1.重症熱性血小板減少症候群(SFTS)とは

 2011年に初めて特定された、ウイルス(SFTSウイルス)に感染することによって引き起こされる病気です。

 これまで日本国内で重症熱性血小板減少症候群の報告はなく、2013年1月に報告された山口県の症例が初めての報告であり、続いて2例の報告がありました。
 潜伏期間は6日から2週間で、主な症状は発熱と消化器症状(食欲低下、嘔気、嘔吐、下痢、腹痛)です。稀に頭痛、筋肉痛、神経症状(意識症状、けいれん、昏睡)、リンパ節腫脹、呼吸器症状(咳など)、出血症状(紫斑、下血)を起こします。重症化した場合、死亡することもあります。

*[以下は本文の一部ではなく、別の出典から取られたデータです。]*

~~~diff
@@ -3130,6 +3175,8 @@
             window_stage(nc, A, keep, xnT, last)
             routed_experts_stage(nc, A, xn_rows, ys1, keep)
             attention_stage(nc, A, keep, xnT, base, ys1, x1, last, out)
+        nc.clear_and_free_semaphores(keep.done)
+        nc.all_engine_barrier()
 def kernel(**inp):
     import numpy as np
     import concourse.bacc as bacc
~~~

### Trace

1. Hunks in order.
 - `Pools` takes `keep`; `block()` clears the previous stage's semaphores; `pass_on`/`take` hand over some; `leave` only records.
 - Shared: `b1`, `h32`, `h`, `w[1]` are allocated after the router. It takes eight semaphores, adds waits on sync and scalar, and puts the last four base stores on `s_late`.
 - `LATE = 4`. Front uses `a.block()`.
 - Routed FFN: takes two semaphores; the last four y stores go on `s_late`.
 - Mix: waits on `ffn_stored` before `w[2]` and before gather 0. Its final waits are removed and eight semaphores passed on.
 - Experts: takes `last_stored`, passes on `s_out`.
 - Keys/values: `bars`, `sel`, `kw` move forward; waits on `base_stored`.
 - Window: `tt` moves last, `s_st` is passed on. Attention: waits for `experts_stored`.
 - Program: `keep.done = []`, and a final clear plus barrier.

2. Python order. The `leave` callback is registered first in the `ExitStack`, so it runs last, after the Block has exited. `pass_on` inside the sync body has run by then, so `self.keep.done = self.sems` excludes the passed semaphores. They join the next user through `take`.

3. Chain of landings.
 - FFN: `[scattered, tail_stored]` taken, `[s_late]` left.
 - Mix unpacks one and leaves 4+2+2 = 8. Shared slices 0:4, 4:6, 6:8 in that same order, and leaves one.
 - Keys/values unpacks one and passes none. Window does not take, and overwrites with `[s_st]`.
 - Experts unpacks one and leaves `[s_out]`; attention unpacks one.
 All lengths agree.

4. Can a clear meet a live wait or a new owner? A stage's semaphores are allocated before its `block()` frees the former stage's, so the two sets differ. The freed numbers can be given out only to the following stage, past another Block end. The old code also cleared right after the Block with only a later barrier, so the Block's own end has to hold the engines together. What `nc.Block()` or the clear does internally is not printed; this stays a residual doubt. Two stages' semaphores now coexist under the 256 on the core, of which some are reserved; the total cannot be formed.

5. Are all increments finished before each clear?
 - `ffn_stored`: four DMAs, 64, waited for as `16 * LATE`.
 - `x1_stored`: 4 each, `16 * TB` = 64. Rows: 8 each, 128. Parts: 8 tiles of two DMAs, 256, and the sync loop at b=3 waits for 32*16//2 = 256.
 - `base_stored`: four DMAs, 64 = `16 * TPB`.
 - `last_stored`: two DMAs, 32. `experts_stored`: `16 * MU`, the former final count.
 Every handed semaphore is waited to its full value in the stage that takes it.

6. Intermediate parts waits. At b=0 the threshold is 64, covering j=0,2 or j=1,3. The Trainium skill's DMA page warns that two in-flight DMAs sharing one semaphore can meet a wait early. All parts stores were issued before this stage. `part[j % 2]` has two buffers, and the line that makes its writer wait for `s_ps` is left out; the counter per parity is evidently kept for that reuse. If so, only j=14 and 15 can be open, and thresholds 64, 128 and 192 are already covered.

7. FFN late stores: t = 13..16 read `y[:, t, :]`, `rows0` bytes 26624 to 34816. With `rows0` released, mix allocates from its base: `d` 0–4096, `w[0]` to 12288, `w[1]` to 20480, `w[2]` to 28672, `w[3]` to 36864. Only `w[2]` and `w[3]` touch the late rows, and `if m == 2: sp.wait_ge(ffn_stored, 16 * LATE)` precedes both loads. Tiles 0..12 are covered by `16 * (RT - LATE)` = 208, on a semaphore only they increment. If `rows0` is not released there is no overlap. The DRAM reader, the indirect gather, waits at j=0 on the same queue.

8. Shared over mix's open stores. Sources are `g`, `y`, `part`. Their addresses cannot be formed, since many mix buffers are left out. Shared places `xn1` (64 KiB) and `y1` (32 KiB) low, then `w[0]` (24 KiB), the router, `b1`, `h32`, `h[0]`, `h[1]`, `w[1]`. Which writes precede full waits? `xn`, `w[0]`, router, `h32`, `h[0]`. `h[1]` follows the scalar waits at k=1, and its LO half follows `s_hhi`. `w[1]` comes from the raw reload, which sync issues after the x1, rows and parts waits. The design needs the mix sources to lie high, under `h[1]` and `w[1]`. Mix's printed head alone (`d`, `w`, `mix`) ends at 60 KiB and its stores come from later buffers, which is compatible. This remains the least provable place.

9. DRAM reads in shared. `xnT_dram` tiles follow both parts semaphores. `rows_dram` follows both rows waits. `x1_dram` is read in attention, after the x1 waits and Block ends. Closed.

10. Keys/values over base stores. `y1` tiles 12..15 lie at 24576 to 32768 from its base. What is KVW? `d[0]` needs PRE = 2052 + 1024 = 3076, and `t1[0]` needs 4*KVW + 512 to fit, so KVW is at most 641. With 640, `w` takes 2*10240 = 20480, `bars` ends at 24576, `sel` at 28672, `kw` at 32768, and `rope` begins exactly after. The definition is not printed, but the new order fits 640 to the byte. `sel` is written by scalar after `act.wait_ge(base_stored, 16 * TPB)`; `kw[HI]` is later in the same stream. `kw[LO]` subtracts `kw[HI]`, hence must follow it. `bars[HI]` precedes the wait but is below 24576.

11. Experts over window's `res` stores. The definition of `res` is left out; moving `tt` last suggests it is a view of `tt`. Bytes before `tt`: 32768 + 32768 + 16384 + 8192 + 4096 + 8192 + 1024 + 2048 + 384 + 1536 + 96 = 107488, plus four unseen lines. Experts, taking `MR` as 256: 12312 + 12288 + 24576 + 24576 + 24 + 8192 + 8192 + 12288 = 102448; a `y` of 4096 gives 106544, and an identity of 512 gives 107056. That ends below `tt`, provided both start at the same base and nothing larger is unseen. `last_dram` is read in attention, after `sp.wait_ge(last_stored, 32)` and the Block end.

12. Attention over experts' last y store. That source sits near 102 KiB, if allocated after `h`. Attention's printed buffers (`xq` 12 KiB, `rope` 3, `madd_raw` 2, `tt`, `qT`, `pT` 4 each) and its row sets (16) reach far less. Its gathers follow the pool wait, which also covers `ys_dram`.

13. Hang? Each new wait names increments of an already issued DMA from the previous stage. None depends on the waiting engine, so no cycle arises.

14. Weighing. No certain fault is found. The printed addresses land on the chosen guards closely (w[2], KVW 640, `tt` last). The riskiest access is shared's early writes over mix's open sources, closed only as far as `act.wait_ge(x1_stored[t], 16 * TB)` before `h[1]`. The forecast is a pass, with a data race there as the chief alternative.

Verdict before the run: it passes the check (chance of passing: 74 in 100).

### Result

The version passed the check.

 2009年以降複数の症例が報告されている中国では、多くの場合、ウイルスを保有しているマダニに咬まれることにより感染しています。今回、日本で確認された患者には、最近の渡航歴はなかったため、日本国内でウイルスに感染したと考えられています。

2.予防するためには

 マダニに咬まれないようにすることが重要です。
 特にマダニの活動が盛んな春から秋にかけては注意が必要です。草むらや藪など、マダニが多く生息する場所に入る場合には、長袖の服、長ズボン、足を完全に覆う靴を着用し、なるべく肌を露出しないようにしましょう。
 また、屋外活動後にはマダニに刺されていないか確認し、吸血中のマダニに気がついた際には、できるだけ医療機関で処置するとともに、マダニに咬まれたのちに、発熱等の症状があった場合には、医療機関を受診してください。

3.医療機関の皆様へ

 以下の要件を満たす患者を診察した場合、最寄りの保健所へ連絡して頂くようお願いします。

○情報提供を求める患者の要件
 38度以上の発熱と消化器症状(嘔気、嘔吐、腹痛、下痢、下血のいずれか)を呈し、血液検査所見で血小板減少(10万/mm3未満)、白血球減少(4000/mm3未満)及び血清酵素(AST、ALT、LDHのいずれも)の上昇が見られ、集中治療を要する、若しくは要した、又は死亡した者。
  ただし、他の感染症によること又は他の病因が明らかな場合は除く。